Although spasticity is the static aspect of motor control dysfunction, the dynamic aspect relates to the loss of coordinated rhythmic muscle activation. The dynamic control of antagonistic muscles during gait was assessed because coupling of the interlimb homologous muscles and the intralimb flexor muscles is improved by training.^42,43 Muscle-surface electrodes were used to collect electromyographic measurements during locomotion at 49 DPI. Compared with that in the untrained group, co-contraction of the ankle flexor and extensor muscles was drastically lower in the trained group (Figure 3D, left and middle panels). The co-activation coefficient of the 2 muscles was also significantly lower in the trained group than in the untrained group (Figure 3D, right panel). These data indicate that training significantly ameliorated spasticity and improved coordinated motor control; notably, the effects became particularly evident at the end of the training period.

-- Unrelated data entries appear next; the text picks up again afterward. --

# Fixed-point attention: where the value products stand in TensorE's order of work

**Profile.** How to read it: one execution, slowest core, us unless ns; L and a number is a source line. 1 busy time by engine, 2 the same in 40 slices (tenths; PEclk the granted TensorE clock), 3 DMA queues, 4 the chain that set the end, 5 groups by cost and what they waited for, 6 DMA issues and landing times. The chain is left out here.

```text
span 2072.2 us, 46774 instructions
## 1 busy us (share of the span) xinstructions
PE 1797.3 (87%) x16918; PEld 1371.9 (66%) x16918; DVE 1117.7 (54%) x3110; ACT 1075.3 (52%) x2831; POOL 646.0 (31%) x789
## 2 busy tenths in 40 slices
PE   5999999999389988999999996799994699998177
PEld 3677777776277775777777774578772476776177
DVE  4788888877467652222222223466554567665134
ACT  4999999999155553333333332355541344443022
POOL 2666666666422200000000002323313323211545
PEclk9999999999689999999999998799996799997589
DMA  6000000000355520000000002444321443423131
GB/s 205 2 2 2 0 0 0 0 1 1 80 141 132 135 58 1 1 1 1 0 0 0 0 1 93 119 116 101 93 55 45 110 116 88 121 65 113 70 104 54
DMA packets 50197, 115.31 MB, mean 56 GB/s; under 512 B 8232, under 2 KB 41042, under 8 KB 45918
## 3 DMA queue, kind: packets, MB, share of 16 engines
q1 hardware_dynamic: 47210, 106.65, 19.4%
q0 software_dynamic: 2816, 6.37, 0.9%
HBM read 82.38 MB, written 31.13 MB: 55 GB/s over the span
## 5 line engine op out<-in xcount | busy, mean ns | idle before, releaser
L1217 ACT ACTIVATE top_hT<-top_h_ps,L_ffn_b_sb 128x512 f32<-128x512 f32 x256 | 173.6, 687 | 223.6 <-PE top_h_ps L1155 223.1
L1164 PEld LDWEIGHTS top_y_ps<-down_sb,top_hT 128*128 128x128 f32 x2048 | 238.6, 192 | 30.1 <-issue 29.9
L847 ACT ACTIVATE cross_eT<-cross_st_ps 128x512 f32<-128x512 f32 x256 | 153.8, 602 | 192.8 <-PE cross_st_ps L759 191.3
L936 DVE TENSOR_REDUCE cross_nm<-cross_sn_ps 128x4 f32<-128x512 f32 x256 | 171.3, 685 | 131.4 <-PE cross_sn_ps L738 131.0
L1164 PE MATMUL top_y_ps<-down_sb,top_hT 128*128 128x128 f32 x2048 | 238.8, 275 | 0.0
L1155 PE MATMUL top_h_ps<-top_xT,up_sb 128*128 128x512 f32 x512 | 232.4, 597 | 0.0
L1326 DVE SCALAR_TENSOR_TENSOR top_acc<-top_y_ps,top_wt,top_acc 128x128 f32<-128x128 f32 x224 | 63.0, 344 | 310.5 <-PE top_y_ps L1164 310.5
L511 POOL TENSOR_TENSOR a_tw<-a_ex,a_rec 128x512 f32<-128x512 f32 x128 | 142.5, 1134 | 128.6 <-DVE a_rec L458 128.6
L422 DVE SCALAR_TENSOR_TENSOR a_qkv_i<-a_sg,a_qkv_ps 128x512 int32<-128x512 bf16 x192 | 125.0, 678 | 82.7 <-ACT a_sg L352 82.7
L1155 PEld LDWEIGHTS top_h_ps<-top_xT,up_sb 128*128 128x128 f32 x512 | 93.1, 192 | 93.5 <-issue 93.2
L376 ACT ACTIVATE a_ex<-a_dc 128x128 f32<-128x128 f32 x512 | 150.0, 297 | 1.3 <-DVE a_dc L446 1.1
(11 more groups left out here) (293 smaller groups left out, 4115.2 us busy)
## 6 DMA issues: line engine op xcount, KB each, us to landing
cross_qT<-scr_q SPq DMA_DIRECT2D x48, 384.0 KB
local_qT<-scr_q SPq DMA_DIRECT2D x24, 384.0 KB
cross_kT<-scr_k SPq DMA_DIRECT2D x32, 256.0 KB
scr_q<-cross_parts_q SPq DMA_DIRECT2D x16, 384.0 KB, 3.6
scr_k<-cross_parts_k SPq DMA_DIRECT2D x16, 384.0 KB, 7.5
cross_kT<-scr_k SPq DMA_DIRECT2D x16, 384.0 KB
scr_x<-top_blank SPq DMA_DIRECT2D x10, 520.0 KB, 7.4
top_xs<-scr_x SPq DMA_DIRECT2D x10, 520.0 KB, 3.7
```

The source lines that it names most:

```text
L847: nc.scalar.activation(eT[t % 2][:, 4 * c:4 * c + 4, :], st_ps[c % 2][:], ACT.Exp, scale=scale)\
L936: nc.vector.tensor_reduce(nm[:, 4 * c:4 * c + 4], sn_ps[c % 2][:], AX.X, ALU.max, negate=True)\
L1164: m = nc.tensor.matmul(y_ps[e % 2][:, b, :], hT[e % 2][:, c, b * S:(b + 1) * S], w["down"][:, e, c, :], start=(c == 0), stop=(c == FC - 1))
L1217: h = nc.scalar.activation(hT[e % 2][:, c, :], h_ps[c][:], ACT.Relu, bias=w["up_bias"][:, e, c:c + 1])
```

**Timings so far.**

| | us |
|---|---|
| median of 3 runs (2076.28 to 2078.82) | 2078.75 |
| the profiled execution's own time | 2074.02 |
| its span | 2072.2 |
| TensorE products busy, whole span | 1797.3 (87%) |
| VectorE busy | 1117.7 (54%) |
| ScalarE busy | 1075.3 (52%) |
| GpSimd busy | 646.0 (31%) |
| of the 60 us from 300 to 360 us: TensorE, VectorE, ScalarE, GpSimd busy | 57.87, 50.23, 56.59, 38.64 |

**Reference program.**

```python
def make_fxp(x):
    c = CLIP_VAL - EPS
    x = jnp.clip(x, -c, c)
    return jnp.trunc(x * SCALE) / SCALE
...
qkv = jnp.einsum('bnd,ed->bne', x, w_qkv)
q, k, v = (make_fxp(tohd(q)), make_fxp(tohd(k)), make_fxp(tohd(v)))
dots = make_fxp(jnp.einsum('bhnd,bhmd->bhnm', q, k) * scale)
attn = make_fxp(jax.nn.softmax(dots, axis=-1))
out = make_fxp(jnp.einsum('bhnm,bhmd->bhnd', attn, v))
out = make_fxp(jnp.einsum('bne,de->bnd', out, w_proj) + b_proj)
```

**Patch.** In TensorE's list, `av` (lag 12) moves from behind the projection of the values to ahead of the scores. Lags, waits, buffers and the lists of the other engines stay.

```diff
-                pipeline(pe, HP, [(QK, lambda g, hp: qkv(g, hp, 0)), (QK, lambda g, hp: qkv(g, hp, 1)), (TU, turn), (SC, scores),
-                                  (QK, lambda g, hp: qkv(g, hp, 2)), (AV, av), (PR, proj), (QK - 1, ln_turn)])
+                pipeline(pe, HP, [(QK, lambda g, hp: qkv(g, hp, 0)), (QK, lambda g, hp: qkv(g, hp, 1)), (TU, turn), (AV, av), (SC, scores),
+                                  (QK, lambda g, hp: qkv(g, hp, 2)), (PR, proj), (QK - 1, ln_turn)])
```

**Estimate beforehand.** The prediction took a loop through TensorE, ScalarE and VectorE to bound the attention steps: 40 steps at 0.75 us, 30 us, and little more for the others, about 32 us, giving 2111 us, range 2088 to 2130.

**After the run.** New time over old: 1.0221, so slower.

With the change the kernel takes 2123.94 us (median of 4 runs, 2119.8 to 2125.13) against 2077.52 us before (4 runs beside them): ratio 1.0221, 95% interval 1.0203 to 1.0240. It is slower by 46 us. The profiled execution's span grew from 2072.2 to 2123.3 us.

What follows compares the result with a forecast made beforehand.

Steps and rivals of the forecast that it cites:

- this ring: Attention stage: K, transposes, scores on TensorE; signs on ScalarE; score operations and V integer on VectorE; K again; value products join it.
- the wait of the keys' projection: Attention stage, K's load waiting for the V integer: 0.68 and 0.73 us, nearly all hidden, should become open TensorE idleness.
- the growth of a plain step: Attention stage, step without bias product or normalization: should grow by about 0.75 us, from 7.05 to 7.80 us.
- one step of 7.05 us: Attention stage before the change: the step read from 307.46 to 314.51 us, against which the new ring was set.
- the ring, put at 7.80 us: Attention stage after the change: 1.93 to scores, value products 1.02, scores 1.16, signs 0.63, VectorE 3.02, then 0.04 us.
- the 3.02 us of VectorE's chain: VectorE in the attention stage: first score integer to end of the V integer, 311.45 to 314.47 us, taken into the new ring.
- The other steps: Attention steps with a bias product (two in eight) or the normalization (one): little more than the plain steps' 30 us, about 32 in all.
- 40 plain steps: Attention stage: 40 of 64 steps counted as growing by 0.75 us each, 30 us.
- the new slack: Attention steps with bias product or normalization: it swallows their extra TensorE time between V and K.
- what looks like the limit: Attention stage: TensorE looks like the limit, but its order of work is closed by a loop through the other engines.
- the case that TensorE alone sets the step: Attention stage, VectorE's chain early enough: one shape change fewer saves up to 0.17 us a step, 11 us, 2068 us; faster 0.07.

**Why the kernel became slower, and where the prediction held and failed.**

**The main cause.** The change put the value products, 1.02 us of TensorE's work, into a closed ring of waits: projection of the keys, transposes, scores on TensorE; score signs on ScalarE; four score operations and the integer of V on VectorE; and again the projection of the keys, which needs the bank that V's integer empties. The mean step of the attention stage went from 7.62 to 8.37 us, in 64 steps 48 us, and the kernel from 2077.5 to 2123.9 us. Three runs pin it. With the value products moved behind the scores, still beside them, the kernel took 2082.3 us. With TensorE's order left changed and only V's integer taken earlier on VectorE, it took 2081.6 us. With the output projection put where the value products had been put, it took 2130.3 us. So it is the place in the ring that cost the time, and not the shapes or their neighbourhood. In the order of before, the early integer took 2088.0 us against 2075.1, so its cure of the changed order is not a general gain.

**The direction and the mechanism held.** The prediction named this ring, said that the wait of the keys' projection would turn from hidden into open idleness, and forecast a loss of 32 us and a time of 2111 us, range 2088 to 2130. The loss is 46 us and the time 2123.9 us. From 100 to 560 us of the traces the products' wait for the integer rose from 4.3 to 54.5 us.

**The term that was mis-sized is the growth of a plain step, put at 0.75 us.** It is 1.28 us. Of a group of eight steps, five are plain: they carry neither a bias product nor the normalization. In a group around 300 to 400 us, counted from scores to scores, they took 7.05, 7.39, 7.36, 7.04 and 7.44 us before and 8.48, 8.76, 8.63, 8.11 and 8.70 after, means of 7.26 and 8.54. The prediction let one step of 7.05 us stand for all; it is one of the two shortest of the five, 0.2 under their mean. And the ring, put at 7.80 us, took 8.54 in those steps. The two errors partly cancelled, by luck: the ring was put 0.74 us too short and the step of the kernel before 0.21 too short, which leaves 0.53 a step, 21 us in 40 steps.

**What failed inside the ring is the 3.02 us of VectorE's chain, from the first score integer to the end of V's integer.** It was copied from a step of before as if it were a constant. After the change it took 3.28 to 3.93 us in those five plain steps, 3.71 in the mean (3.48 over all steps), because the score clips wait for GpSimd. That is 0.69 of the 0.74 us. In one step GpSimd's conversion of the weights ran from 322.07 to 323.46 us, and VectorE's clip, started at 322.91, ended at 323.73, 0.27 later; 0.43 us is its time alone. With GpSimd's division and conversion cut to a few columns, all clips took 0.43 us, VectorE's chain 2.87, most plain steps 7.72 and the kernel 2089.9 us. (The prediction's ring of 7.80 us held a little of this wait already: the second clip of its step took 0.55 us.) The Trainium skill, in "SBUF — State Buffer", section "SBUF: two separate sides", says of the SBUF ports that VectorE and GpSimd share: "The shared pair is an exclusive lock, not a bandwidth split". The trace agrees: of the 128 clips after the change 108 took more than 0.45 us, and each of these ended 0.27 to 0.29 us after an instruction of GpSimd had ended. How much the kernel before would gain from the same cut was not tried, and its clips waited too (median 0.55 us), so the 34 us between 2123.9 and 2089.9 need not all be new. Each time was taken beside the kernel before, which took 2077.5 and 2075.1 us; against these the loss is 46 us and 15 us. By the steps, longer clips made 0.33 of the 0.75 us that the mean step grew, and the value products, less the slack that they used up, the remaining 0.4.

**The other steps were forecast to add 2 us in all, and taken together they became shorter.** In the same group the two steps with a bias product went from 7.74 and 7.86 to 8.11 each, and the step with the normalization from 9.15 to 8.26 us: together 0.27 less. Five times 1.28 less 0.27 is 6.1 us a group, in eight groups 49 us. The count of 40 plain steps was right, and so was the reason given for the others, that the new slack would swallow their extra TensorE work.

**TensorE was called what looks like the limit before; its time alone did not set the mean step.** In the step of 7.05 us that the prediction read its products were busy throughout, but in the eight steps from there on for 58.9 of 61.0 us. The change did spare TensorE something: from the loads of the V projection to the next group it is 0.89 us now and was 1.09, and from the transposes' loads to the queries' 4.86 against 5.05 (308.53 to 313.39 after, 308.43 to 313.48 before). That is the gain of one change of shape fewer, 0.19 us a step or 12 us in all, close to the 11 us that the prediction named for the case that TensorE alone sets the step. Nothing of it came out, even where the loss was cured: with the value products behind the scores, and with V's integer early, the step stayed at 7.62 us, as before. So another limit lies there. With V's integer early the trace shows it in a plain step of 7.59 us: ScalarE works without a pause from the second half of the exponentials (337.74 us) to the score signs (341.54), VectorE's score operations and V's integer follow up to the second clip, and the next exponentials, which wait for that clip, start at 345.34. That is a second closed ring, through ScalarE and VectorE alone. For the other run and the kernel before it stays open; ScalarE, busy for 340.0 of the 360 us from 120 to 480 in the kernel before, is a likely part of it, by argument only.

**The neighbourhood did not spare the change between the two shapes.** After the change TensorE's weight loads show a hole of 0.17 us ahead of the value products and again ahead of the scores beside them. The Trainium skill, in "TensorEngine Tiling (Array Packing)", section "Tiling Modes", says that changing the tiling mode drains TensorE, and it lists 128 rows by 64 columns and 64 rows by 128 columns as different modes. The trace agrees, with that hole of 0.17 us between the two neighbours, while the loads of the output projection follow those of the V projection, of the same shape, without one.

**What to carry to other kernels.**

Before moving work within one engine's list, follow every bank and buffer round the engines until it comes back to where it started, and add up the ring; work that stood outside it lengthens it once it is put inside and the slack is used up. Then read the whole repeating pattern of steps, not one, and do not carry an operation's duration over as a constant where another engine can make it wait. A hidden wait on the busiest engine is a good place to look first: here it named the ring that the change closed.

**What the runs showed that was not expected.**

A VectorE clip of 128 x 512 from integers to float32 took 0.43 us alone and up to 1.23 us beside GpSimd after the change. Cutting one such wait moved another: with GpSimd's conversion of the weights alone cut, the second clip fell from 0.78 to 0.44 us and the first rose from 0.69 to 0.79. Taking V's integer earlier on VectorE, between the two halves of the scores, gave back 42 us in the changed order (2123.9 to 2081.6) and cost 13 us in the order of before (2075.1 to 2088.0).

Next, to evaluate how treadmill training affects allodynia after SCI, the tactile and thermal hyperalgesia of the hindlimb paws were assessed up to 49 DPI using a von Frey monofilament³⁰ and Hargreaves tests,³¹ respectively. Tactile hyperalgesia was gradually attenuated in the trained group from 28 DPI until the end of the assessment, whereas no remarkable changes were observed in the untrained group (2-way repeated-measures ANOVA; P = .030). A Bonferroni-corrected Mann–Whitney U test demonstrated a significant effect of training starting at 35 DPI (Figure 3E). Thermal hyperalgesia was exacerbated in the untrained group, but not in the trained group, from 21 DPI to the end of the assessment (2-way repeated-measures ANOVA; P = .0044), and Bonferroni-corrected Mann–Whitney U tests demonstrated a significant difference between the 2 groups starting at 28 DPI (Figure 3F). To support these findings, we examined the total length of CGRP-positive fibers, which function in the transmission of pain, in animals from the untrained and trained groups.³⁷ CGRP in the dorsal horn is mainly of primary afferent origin,⁴⁴ and CGRP-positive fibers running between laminae I/II and X are partly considered a product of aberrant sprouting.⁴⁵ Quantification of CGRP-positive fibers at lamina III accurately reflects the perception of pain.^37-39 Consistent with the behavioral assessments, the CGRP-positive area and length of the fibers in lamina III were significantly smaller in the trained group than in the untrained group at 49 DPI (Figure 3G). These data demonstrate that treadmill training reduced mechanical and thermal hyperalgesia significantly. Consistent with the effect of training on spasticity, the effect on allodynia also became particularly evident at the end of the training period.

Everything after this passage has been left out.